This was a very interesting book. It is about a Girl galled Glory. She does a lot of thinking, and takes photos. This book is also about a dystopian future, often flashing forward into her future and how she will change the world. She has the ability to see into people's past and futures, which affects her greatly. A big part of this book is about how in the future in this book, males and females are separated. Females are stronger. She meets someone and reads their future, seeing a girl and him, changing the world, not aware that it is her.

e
ella_3
Nov 27, 2016

Glory O'Brien is a girl who drinks a bat with her friend, and can now see into the future and the past. When she looks at someone, she gets a transmission about their past and future. What she thinks will happen in the future is crazy. There is a big civil war, and many other world wars. She has to deal with this, along with her mother's suicide.
Glory is very misunderstood. She only has 1 friend , Ellie, but she has some issues. People at school think of her as the mysterious girl with the camera. Glory loves taking photos, and spends time in her mother's photo lab. She finds some weird things there, and finds out more about her own family's history.
This books was really interesting, and it makes you think more about the world.
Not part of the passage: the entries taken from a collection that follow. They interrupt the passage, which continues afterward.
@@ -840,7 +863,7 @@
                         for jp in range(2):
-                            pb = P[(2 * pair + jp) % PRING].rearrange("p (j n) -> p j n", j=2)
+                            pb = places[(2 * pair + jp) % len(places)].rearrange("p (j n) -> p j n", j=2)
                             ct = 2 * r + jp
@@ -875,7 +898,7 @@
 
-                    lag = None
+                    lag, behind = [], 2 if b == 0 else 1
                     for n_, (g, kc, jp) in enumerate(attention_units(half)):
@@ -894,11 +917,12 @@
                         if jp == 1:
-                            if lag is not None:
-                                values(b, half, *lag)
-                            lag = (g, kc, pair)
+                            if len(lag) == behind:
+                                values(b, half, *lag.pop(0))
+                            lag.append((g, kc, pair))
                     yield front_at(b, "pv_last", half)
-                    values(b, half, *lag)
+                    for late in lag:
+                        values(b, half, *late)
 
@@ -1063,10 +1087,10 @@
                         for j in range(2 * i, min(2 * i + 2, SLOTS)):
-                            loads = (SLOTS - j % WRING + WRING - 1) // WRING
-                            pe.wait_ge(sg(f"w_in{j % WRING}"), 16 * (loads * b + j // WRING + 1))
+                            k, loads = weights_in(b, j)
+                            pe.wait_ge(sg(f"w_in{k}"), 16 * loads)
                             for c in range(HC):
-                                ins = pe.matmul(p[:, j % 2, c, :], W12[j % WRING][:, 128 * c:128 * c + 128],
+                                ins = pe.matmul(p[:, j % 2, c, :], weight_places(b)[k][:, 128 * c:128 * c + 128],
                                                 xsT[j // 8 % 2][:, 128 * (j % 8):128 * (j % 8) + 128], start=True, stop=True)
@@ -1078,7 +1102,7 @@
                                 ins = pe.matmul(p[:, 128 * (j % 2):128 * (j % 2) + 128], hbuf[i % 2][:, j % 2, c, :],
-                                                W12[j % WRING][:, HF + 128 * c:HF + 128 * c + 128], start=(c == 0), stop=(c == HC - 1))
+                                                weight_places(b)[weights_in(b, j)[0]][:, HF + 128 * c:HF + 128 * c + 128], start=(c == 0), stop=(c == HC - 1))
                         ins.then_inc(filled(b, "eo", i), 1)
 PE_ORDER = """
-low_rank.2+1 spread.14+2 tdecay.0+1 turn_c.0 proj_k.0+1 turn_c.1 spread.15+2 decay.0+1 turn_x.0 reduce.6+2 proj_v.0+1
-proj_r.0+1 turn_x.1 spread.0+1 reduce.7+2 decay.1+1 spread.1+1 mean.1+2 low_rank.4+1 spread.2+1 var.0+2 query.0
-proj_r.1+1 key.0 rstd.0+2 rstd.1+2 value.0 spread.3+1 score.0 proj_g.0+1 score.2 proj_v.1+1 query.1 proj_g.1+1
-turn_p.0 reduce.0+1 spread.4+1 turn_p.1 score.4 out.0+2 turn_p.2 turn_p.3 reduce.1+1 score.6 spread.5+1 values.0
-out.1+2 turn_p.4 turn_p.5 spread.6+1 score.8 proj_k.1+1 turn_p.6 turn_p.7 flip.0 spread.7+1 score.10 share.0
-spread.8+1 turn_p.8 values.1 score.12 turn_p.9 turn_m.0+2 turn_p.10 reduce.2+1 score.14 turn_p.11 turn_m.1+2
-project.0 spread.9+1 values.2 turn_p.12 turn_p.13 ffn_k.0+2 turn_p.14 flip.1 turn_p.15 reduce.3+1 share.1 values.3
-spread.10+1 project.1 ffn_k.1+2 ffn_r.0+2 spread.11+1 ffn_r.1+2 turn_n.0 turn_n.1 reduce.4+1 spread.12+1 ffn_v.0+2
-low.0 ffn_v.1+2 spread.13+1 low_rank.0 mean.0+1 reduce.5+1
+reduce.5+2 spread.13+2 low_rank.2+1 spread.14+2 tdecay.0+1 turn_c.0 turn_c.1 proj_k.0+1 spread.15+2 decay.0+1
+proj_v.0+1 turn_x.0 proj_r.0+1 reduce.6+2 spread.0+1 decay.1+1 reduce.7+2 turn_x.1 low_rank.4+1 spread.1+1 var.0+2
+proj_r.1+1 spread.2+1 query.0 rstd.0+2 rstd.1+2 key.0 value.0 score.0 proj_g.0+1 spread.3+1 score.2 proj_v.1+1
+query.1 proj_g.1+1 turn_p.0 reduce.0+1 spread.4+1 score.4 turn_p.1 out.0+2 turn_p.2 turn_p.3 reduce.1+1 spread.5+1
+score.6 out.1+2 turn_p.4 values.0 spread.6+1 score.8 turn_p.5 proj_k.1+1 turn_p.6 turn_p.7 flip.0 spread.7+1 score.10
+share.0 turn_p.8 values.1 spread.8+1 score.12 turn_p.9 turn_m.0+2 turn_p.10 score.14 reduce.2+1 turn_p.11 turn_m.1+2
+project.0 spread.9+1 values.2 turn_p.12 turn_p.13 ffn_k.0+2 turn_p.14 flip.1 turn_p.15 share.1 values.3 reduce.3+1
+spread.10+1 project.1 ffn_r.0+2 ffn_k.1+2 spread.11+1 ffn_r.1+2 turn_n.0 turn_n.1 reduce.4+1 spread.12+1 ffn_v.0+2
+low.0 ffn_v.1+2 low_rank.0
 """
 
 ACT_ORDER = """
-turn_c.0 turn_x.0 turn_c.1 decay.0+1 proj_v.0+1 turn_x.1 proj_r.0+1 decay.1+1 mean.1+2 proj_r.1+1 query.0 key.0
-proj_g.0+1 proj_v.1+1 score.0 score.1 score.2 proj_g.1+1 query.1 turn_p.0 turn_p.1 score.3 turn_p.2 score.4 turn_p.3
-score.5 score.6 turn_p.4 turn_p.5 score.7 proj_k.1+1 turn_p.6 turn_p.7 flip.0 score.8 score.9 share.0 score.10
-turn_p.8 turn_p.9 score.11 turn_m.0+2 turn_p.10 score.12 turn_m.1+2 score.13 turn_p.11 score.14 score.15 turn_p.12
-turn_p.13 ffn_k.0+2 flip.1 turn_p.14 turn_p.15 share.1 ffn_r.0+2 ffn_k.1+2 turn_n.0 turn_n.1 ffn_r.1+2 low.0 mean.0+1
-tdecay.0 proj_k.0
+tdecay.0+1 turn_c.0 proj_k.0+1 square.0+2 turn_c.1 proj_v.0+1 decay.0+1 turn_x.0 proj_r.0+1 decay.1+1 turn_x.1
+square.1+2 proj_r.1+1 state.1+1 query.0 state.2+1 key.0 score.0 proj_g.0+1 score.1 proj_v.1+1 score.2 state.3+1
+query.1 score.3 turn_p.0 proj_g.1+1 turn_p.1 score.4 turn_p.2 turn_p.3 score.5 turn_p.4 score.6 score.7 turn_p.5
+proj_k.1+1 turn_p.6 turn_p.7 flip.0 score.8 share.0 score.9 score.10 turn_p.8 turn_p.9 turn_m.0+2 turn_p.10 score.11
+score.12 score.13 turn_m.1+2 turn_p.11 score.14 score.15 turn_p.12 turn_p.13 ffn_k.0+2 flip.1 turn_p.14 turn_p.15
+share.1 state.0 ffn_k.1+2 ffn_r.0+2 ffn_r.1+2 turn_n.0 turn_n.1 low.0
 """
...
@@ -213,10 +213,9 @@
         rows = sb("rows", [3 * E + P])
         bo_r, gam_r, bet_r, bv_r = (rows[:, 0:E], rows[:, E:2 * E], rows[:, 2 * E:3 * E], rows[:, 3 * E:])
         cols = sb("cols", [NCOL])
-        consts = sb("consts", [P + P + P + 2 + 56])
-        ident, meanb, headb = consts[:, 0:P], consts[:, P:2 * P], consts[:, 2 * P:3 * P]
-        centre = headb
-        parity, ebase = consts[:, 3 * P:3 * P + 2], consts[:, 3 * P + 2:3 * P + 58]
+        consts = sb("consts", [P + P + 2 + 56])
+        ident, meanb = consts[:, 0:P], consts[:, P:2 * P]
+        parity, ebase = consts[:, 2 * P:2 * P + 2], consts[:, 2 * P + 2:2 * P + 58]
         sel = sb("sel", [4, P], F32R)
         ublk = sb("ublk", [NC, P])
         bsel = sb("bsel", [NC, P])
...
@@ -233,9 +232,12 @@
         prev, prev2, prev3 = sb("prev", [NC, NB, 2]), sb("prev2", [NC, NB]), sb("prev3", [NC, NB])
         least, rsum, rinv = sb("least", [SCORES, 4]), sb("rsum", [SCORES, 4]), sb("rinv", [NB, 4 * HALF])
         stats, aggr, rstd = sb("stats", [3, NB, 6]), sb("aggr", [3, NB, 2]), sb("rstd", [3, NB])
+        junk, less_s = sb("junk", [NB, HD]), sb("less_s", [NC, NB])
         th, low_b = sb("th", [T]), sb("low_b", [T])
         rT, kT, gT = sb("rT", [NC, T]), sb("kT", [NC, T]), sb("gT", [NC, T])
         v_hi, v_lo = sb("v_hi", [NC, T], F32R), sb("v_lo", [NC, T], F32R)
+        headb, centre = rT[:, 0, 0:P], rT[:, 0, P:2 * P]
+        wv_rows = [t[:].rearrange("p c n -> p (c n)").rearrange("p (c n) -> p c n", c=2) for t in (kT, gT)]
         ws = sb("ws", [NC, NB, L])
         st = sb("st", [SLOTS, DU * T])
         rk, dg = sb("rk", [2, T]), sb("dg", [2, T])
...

I highly recommend this book!

samcmar Jul 21, 2016

Glory O'Brien is this generation's Daria, and for that I am grateful. Very seldom in YA do we encounter a true misanthrope, one who makes the decisions to disengage from people. Glory is methodical, moody, and someone who is completely misunderstood. Often regarded as hateful or selfish, Glory is an unforgettable character who's voice is difficult to mesh with on purpose. Personally, I like a challenge and I feel like Glory was a character whom I share some similarity with, but not so much when I was a teen -- but as the adult I am today.

Giving yourself to people is hard, especially in this day in age where its so easy to manipulate and hurt others within this vastly socially connected world. It's so much easier to be judgemental as it is to be open-minded. After Glory and her friend, Ellie ingest bat ashes they are given transmissions of people's lives and a supposed "history of the future." Interestingly, you have one girl who believes truth in these transmissions and another who gets the sense that she's merely tripping on bat ashes and that every vision they see is completely bogus.

King once again crafts so amazing and well thought out characters. Although Glory's mother had commit suicide when she was four, Darla O'Brien is very much a character in this narrative, and one that haunts throughout. Furthermore we have Ellie who is a terrible, self-absorbed friend and who brings out the worst in others around her and yet she is a completely sympathetic character because she's surprisingly genuine despite her flaws. I actually loved all the characters in this book, and Glory is going to be a character I feel who is going to be quite hit-or-miss with a lot of readers because of her personality, which is quite extreme. I loved the use of feminism in this book as well, as it wasn't afraid to explore a variety of issues not often magnified under the lens. Some of the "histories" that Glory recorded were frightening, though sometimes even extreme or ridiculous and yet I always found myself wanting to know more.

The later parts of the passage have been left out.